1998 National Medal of Science Recipients
Bruce N. Ames, Professor of Biochemistry and Molecular Biology and Director of the National Institute of Environmental Health Sciences at the University of California, Berkeley, for changing the direction of basic and applied research on mutation, cancer, and aging. His simple, inexpensive test for environmental and natural mutagens identified causes and effects of oxidative DNA damage, and he translated these findings into intelligible public policy recommendations on diet and cancer risk for the American people.

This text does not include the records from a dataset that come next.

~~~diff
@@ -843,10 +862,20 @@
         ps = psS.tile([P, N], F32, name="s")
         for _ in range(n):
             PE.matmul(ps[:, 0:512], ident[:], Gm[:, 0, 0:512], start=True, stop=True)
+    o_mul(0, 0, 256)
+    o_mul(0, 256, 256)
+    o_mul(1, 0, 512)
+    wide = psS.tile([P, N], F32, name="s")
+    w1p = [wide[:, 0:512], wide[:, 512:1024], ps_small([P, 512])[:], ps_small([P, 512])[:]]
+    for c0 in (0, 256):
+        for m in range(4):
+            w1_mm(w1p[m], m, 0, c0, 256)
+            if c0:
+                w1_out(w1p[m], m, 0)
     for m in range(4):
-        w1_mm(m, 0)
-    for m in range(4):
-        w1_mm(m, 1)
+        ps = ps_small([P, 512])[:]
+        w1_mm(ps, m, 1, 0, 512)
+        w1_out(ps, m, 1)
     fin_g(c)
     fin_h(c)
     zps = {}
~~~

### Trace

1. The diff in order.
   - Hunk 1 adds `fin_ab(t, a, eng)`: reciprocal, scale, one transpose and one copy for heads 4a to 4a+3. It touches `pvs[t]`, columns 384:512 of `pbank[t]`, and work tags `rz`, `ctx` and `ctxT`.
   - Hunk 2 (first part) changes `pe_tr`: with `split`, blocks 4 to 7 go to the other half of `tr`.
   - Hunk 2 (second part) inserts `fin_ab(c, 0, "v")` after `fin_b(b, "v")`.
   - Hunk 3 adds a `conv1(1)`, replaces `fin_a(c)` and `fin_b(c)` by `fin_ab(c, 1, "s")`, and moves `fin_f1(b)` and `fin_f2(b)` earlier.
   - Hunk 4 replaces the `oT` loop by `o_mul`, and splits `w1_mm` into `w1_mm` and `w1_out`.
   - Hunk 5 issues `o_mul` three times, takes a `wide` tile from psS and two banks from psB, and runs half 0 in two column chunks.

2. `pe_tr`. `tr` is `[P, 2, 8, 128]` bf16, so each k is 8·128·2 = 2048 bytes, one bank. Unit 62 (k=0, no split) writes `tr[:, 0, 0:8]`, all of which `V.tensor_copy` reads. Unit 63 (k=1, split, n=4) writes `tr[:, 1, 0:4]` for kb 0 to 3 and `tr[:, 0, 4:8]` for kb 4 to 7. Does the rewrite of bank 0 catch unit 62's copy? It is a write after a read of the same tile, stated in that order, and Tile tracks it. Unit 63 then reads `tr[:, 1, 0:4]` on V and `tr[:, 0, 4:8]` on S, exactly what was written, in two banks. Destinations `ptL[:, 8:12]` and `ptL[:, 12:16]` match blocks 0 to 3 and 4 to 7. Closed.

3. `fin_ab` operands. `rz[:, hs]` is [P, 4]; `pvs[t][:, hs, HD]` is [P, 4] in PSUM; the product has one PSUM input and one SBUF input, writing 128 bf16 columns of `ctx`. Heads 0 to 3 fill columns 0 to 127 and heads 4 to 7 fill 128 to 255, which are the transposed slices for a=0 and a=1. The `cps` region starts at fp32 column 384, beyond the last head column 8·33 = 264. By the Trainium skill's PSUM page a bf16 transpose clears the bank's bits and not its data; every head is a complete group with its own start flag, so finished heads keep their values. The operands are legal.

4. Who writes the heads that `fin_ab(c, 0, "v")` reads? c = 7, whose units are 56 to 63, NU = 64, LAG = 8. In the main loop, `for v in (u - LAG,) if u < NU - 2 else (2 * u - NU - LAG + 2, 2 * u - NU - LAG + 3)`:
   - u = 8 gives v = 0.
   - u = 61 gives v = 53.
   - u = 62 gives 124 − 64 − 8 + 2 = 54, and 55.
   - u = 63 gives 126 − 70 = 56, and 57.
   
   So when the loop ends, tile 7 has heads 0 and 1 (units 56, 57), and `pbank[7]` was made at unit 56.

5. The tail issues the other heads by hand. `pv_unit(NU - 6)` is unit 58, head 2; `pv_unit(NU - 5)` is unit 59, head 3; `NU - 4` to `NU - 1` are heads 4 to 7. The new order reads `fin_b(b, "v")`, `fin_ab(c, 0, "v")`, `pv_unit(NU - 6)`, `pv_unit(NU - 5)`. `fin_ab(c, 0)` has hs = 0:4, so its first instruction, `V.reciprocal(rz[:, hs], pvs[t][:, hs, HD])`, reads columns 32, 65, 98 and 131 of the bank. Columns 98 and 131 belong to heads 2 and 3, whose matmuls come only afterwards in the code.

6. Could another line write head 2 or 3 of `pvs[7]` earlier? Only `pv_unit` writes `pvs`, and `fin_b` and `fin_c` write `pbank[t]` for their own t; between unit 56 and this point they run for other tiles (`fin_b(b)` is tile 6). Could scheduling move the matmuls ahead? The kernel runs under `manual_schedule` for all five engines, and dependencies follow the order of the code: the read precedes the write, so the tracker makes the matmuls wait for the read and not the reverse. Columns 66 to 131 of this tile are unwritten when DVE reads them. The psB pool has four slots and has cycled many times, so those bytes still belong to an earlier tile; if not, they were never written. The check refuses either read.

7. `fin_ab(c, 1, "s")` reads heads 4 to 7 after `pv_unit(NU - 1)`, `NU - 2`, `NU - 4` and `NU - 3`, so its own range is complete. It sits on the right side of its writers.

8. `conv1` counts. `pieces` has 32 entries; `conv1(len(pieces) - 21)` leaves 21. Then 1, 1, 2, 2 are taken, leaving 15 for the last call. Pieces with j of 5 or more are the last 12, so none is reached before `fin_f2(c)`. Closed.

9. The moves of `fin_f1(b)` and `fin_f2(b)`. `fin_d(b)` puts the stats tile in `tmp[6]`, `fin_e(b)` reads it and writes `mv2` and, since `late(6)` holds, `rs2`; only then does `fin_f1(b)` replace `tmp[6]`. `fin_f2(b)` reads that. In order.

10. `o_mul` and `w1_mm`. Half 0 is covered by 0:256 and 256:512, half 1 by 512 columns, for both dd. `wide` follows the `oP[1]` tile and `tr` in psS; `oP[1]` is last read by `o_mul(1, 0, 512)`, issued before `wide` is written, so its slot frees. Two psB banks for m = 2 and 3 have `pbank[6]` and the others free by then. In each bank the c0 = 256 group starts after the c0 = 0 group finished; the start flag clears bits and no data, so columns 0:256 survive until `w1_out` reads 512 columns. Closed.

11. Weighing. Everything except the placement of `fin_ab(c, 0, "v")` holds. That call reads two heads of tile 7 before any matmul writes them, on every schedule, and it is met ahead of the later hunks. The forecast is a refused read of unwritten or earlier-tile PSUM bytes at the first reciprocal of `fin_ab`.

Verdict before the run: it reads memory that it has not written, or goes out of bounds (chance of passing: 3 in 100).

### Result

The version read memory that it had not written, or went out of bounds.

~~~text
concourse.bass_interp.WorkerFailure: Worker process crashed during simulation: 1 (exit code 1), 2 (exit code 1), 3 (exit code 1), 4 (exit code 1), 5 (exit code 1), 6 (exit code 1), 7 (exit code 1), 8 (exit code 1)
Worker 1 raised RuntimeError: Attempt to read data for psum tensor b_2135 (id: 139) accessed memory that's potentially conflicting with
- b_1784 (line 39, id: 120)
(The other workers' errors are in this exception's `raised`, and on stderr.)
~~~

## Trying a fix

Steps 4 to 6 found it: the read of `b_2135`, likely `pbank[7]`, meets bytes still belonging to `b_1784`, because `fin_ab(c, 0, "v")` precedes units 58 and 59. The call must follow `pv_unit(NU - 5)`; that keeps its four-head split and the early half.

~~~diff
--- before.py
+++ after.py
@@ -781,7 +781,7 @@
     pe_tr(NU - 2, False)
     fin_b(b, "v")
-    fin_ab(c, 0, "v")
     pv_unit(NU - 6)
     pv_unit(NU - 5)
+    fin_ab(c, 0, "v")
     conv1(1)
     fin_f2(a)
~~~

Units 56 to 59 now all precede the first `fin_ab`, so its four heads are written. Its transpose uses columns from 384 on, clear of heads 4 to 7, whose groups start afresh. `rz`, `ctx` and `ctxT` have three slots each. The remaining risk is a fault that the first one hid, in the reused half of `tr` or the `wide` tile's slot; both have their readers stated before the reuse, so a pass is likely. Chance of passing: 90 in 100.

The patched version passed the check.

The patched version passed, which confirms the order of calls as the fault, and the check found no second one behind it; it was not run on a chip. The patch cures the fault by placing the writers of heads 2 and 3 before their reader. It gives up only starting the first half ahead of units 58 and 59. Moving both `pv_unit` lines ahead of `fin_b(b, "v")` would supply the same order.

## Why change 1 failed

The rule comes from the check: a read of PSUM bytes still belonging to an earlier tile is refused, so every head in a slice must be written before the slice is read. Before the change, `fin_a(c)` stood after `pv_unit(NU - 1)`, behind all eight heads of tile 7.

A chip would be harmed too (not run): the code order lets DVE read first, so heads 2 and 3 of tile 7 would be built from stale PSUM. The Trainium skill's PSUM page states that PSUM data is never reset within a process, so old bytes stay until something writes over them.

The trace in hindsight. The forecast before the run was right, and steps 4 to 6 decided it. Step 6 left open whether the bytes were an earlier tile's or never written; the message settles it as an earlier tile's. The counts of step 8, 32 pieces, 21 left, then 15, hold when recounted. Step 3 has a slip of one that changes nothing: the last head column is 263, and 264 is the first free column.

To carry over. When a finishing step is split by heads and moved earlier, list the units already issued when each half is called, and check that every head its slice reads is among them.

Don L. Anderson, Professor of Geophysics at the California Institute of Technology Seismological Laboratory, Pasadena, Calif., for advancing the understanding of the composition, structure, and dynamics of Earth and Earth-like planets, and for his national and international influence on the advancement of earth sciences over the past three decades.
John N. Bahcall, Professor of Natural Sciences, Institute for Advanced Study, Princeton, N.J., for his pioneering efforts in neutrino astrophysics and his contributions to the development and planning of the Hubble Space Telescope.
John W. Cahn, Fellow at the National Institute of Standards and Technology, Gaithersburg, Md., for his profound influence on the course of materials and mathematics research, and his enormous contributions to three generations of materials scientists, solid-state physicists, and mathematicians.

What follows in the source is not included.